Similar to the spectra recorded with hRpn2-bound hRpn13 present, we detected NOE interactions between distal ubiquitin L73 and proximal ubiquitin R54 or Y59 for the free K48-diubiquitin sample (Figure 5D, right panel). These NOEs were weaker compared to when hRpn2-bound hRpn13 was present (Figure 5D, right panel versus 4B) and also compared to the NOEs representative of the K48-diubiquitin ‘closed’ conformation (Figure 5D).
Altogether, our data indicate that free K48-diubiquitin exists in solution predominately in the ‘closed’ conformation, but also in an extended conformation that orients distal L73 towards a proximal ubiquitin surface at R54 and Y59 and that this latter conformational state is selected for by hRpn2-bound hRpn13 (Figure 5E); for simplicity, we henceforth refer to this state as ‘extended’. The extended K48-diubiquitin state is dynamic but does not include the ‘open’ conformation observed by x-ray crystallography (Figure S4D), which does not orient distal L73 towards the Y59-centered proximal ubiquitin surface.
Comparison with previous structures of hRpn13 complexes with ubiquitin
hRpn2-bound hRpn13 Pru complexed with monoubiquitin has been crystallized to have two conformational states per asymmetric unit, which superimpose onto hRpn2-hRpn13 Pru bound to the proximal ubiquitin with an RMSD of 0.968 Å (Figure 6A, dark red) or 0.963 Å (Figure 6A, gray) (VanderLinden et al., 2017). Thus, the binding interactions in these complexes are similar. Some subtle differences exist involving L8 and as expected, K48. In the crystal structures, ubiquitin L8 is spatially close to hRpn13 F76 and P77 (for PDB 5V1Y-1) or F76, P77 and P131 (for PDB 5V1Y-2) (Figure 6B, red and gray). We detected intermolecular NOE interactions from proximal or distal ubiquitin L8 to hRpn13 F76 (Figure S3) but not to P77 or P131. Both proximal and distal ubiquitin I44 and V70 also have NOEs to hRpn13 F76 (Figure S3). Thus, in Ternary-P and Ternary-D, proximal L8 is close to hRpn13 F76, but further away from P77 and P131 than in the crystal structures with monoubiquitin (Figure 6B).
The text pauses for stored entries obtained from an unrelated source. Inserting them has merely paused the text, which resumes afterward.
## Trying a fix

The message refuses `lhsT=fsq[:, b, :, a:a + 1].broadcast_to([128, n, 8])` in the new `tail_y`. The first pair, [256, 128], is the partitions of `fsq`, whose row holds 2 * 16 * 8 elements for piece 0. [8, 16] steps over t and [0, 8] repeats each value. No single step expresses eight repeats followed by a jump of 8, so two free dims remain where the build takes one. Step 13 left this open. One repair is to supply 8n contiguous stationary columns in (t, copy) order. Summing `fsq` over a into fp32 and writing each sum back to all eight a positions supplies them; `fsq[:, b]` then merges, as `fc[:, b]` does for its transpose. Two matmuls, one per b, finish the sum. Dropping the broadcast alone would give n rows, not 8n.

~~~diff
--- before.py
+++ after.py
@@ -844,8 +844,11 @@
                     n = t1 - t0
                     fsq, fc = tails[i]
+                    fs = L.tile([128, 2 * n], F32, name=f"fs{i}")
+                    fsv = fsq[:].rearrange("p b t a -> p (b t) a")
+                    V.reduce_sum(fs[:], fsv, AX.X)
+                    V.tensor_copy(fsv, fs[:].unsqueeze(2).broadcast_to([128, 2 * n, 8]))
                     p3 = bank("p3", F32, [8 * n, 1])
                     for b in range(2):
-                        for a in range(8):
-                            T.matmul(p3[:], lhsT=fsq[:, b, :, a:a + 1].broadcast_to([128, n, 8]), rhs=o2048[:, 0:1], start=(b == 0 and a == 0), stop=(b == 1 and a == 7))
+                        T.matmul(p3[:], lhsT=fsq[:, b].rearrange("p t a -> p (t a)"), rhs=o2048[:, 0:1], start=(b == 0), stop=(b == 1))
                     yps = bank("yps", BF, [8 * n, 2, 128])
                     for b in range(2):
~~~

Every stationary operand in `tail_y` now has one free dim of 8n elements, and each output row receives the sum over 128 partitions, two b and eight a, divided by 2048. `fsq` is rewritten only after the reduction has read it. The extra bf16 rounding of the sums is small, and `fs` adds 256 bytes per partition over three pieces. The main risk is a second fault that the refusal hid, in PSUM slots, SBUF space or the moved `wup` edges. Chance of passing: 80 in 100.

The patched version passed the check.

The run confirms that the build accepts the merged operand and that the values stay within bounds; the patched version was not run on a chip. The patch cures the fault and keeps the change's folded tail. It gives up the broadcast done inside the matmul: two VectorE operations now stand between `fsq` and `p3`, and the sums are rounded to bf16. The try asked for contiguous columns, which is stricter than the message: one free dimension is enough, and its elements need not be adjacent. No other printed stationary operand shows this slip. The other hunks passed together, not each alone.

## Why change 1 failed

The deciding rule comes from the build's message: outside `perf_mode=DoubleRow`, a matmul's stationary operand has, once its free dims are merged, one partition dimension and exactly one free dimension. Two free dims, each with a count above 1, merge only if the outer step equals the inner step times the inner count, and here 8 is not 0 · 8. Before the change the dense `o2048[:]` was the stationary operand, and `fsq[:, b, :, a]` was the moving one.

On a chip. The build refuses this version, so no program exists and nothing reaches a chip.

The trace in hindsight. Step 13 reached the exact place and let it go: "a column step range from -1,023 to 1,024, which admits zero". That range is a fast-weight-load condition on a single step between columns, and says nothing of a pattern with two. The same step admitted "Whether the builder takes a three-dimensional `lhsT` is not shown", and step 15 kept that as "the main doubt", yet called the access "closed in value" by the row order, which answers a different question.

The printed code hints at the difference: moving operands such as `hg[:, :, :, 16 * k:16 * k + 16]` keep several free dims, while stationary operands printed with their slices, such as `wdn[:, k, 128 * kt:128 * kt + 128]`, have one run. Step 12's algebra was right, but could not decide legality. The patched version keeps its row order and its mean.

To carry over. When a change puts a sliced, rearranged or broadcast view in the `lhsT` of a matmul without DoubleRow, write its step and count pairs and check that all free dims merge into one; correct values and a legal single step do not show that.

In the crystal structures with monoubiquitin, K48 adopts multiple conformations (Figure 6C, red, gray or black). When linked to G76 however K48 converges (Figure 1C) to interact with hRpn13 L73 and K103 (Figure 6C). These interactions are indicated by myriad NOEs between these residues (Figures 3D and S1). The isopeptide bonded K48 sidechain is closer to hRpn13 L73 methyl groups compared to in the structures with monoubiquitin (Figure 6C), a conformational change likely favored by loss of the positive charge. In addition, the aforementioned hydrogen bond between the hRpn13 K103 ε-ammonium group and the carbonyl oxygen of the isopeptide bonded ubiquitin G76 is enabled by the shifting of proximal ubiquitin K48 towards hRpn13 K103 (Figure 6C).
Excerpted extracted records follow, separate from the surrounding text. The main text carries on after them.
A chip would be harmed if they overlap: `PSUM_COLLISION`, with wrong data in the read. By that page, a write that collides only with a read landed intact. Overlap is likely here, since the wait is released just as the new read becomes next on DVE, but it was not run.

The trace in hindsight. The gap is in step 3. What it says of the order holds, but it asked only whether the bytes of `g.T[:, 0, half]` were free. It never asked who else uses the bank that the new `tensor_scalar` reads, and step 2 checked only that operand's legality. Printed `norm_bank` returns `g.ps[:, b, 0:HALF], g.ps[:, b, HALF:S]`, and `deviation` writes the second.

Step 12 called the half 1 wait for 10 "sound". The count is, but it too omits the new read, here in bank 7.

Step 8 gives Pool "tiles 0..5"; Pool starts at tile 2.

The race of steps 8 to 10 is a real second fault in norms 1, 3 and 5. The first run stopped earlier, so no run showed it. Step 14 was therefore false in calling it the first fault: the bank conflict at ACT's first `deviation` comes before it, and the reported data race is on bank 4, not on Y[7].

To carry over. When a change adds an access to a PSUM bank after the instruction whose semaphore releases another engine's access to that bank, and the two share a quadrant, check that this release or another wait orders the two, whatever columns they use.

Previously, a structure determined by NMR was reported for hRpn13 Pru complexed with K48-diubiquitin (PDB-5YMY, (Liu et al., 2019)). In contrast to our structure, this structure reports only one configuration for hRpn13 binding to K48-diubiquitin with both ubiquitins binding to hRpn13 at the same time (Figure 6D, bottom panel). The differences between our structure and 5YMY are not caused by hRpn2, as 13C-half-filtered NOESY spectra recorded on a mixture of 0.25 mM 13C-labeled hRpn13 Pru with 1.2-fold molar excess unlabeled monoubiquitin without and with hRpn2 (940–953) detected identical NOE interactions (Figure 6E, top versus bottom panel). This finding is consistent with our previous demonstration that hRpn2 has no effect on ubiquitin binding for the single domain hRpn13 Pru fragment; however, hRpn2 does activate ubiquitin binding for full length hRpn13 by abolishing intramolecular interactions between the hRpn13 Pru and DEUBAD domains (Chen et al., 2010).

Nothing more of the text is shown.